Task details:
Your answer should consist of the lines below that hold the word "math".

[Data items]
[Start of Attachment]

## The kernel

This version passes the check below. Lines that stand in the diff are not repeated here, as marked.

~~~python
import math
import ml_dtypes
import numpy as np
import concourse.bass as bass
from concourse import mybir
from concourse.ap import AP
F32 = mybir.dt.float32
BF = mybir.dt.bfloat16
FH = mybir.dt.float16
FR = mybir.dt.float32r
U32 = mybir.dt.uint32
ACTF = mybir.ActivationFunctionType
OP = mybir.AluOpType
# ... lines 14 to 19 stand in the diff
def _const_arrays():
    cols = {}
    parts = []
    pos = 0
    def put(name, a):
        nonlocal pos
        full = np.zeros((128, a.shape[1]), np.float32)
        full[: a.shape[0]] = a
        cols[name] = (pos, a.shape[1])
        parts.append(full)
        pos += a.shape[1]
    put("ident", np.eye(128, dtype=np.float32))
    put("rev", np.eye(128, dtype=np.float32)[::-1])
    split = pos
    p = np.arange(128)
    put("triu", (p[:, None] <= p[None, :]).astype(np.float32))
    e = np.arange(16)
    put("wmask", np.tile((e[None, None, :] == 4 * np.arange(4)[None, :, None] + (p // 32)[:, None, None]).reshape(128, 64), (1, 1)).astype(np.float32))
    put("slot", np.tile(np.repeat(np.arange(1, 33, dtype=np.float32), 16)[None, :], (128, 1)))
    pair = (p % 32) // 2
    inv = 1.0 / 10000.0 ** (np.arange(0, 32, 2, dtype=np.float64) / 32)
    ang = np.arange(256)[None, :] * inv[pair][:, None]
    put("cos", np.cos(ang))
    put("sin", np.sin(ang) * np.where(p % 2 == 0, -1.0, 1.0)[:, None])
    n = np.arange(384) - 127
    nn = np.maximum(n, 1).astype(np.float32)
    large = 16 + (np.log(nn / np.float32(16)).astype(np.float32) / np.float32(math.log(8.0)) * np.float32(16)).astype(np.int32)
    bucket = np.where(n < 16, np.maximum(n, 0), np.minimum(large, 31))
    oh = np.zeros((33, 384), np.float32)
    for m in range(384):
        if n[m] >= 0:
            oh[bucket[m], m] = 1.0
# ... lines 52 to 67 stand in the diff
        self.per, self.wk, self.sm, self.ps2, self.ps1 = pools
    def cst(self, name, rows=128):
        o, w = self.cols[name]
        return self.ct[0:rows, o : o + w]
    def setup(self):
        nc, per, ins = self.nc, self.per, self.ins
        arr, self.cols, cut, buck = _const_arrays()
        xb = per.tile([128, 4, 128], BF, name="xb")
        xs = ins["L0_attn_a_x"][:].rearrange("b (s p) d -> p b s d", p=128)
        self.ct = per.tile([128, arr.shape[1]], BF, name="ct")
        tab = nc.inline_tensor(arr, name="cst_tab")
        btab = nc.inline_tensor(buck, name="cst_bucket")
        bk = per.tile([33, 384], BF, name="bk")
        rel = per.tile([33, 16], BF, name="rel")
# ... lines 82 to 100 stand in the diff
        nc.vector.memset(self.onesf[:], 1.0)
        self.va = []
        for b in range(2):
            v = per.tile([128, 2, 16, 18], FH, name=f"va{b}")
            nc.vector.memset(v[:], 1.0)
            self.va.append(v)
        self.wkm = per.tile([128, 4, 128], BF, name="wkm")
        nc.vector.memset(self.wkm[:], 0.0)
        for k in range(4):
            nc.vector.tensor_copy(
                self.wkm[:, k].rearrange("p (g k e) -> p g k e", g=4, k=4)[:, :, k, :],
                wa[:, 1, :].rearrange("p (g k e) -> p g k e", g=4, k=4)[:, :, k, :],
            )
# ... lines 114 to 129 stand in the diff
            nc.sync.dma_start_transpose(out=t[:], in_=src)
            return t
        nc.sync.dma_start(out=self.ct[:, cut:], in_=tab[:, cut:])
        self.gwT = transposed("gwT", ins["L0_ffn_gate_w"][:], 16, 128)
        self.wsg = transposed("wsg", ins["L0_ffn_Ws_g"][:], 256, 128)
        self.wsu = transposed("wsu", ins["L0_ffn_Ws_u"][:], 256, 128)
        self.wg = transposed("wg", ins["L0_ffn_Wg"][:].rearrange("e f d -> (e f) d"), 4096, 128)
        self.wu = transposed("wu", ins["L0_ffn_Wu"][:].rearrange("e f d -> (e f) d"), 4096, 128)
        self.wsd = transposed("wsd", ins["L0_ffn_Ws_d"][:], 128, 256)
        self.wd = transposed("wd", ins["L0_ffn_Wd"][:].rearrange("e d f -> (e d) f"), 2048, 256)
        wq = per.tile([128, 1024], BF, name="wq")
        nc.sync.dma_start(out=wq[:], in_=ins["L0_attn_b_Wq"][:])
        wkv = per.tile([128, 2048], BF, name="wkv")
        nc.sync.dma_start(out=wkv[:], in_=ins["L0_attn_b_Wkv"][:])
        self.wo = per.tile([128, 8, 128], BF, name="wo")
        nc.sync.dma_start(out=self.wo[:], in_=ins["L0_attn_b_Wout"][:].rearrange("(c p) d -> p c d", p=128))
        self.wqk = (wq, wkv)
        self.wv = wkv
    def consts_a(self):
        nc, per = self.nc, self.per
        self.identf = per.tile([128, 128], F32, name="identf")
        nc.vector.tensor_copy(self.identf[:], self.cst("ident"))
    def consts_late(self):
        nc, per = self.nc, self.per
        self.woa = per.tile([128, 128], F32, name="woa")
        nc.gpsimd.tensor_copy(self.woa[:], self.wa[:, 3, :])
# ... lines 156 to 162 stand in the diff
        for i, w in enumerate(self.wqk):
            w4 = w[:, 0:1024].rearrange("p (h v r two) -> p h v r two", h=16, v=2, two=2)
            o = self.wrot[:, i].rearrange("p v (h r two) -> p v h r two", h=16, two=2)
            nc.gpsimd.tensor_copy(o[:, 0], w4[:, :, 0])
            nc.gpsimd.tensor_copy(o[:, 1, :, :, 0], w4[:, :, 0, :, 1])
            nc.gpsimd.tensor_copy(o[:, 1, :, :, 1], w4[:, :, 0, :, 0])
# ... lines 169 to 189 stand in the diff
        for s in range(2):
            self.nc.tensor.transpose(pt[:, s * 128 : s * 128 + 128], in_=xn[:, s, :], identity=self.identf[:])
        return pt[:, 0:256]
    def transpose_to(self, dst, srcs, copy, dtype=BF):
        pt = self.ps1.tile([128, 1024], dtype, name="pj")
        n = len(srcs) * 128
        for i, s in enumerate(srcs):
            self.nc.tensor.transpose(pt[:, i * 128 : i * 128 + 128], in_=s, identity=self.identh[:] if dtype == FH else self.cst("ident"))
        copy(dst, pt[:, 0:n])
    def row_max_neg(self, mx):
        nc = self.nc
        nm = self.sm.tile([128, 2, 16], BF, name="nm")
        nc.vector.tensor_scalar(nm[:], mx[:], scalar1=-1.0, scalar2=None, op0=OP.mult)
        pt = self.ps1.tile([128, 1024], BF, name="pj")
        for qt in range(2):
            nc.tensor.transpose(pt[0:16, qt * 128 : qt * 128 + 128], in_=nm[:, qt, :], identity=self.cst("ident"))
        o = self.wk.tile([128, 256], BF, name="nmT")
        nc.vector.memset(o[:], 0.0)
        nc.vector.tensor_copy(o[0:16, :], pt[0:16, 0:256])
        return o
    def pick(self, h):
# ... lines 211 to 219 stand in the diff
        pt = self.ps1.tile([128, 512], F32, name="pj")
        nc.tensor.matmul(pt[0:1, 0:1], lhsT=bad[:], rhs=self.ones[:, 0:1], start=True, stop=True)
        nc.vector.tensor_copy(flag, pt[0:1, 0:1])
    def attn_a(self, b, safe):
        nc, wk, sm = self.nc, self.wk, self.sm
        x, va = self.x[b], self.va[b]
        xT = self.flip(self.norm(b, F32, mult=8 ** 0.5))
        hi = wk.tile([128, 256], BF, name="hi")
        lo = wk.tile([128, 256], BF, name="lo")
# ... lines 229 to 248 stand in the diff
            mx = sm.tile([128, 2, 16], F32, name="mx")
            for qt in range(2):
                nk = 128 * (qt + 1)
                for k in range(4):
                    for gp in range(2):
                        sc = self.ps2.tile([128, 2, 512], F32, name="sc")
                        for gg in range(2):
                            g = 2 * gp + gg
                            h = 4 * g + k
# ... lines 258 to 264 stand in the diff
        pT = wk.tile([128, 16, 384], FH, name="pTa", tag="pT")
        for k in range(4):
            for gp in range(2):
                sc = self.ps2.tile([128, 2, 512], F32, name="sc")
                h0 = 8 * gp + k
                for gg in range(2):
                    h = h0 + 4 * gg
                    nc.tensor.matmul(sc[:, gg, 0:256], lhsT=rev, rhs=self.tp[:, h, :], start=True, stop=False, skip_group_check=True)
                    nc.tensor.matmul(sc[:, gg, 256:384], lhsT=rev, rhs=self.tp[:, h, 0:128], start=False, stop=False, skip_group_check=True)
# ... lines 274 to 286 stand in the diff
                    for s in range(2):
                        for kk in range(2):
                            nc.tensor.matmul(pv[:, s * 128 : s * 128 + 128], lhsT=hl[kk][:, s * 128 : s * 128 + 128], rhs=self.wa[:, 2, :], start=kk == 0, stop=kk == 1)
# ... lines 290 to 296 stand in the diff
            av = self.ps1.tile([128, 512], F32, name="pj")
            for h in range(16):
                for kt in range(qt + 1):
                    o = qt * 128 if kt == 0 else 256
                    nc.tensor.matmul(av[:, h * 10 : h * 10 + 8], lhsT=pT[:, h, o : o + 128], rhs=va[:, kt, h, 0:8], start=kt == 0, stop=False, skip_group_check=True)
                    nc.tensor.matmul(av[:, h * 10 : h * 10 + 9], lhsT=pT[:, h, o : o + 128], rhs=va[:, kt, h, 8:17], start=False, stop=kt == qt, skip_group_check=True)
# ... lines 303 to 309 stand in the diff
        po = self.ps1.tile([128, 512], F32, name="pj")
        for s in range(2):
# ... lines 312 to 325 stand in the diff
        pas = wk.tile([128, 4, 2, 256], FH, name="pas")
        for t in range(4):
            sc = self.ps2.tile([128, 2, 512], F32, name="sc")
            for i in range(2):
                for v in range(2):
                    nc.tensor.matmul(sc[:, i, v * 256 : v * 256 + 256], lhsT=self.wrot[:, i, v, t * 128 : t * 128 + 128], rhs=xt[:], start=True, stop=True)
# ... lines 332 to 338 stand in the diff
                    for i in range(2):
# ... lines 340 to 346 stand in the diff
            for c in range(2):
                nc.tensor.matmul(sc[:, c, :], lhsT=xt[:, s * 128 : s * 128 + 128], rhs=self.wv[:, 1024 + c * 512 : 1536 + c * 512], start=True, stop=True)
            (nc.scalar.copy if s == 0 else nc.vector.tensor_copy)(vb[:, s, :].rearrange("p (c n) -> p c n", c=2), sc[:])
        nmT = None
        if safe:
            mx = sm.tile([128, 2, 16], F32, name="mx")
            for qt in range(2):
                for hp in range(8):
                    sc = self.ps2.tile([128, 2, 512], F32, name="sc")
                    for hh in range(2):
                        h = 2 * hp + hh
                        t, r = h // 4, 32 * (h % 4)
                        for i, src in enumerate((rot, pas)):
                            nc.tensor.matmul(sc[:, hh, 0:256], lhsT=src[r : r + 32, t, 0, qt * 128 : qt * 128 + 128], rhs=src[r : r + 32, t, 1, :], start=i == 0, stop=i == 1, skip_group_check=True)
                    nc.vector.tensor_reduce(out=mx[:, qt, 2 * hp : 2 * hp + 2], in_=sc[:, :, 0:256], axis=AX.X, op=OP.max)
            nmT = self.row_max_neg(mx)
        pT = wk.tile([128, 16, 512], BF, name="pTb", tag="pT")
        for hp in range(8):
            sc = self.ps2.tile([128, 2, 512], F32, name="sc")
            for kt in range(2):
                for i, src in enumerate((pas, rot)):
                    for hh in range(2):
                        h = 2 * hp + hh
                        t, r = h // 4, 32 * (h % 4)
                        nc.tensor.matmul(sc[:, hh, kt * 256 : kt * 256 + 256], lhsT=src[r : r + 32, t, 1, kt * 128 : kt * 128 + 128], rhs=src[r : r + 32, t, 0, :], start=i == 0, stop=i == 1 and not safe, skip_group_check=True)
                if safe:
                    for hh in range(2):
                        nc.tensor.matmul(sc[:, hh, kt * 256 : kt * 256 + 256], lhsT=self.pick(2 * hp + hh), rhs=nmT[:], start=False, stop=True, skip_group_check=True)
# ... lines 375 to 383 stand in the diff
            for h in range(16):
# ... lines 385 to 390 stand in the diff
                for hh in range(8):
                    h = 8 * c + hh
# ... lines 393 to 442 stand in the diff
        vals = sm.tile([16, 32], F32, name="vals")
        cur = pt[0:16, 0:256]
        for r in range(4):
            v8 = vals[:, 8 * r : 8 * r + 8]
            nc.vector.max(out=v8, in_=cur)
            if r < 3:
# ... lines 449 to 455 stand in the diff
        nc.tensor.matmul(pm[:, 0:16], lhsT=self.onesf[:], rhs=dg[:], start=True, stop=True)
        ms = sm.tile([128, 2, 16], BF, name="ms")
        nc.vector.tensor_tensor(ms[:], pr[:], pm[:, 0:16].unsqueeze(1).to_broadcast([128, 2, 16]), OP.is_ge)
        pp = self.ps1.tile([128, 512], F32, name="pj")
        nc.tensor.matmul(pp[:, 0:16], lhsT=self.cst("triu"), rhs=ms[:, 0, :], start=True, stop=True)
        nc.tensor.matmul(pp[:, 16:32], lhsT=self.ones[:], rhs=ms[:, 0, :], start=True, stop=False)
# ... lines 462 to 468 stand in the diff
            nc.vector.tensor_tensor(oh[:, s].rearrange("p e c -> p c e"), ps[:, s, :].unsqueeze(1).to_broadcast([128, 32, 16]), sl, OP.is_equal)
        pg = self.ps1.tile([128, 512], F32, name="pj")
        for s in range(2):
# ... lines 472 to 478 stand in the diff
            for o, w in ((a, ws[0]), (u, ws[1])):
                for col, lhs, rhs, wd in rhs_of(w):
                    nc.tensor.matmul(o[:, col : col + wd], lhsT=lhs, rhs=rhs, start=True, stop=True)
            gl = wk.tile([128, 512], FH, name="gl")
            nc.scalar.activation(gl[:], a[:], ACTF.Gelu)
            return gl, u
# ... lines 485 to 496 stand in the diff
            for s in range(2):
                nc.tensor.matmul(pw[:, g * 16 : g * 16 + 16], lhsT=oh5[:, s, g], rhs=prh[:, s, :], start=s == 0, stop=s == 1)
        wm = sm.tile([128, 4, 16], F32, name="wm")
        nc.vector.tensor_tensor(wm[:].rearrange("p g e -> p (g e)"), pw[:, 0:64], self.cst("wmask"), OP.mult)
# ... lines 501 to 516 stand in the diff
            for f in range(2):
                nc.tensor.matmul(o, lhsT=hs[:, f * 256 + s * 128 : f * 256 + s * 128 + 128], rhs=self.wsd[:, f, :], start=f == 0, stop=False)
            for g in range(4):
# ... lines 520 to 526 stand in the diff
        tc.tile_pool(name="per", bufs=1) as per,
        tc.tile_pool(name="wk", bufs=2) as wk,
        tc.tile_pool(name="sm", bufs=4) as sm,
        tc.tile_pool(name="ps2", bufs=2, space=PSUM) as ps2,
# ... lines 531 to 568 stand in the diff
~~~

[End of Attachment]

Solution:
import math
    large = 16 + (np.log(nn / np.float32(16)).astype(np.float32) / np.float32(math.log(8.0)) * np.float32(16)).astype(np.int32)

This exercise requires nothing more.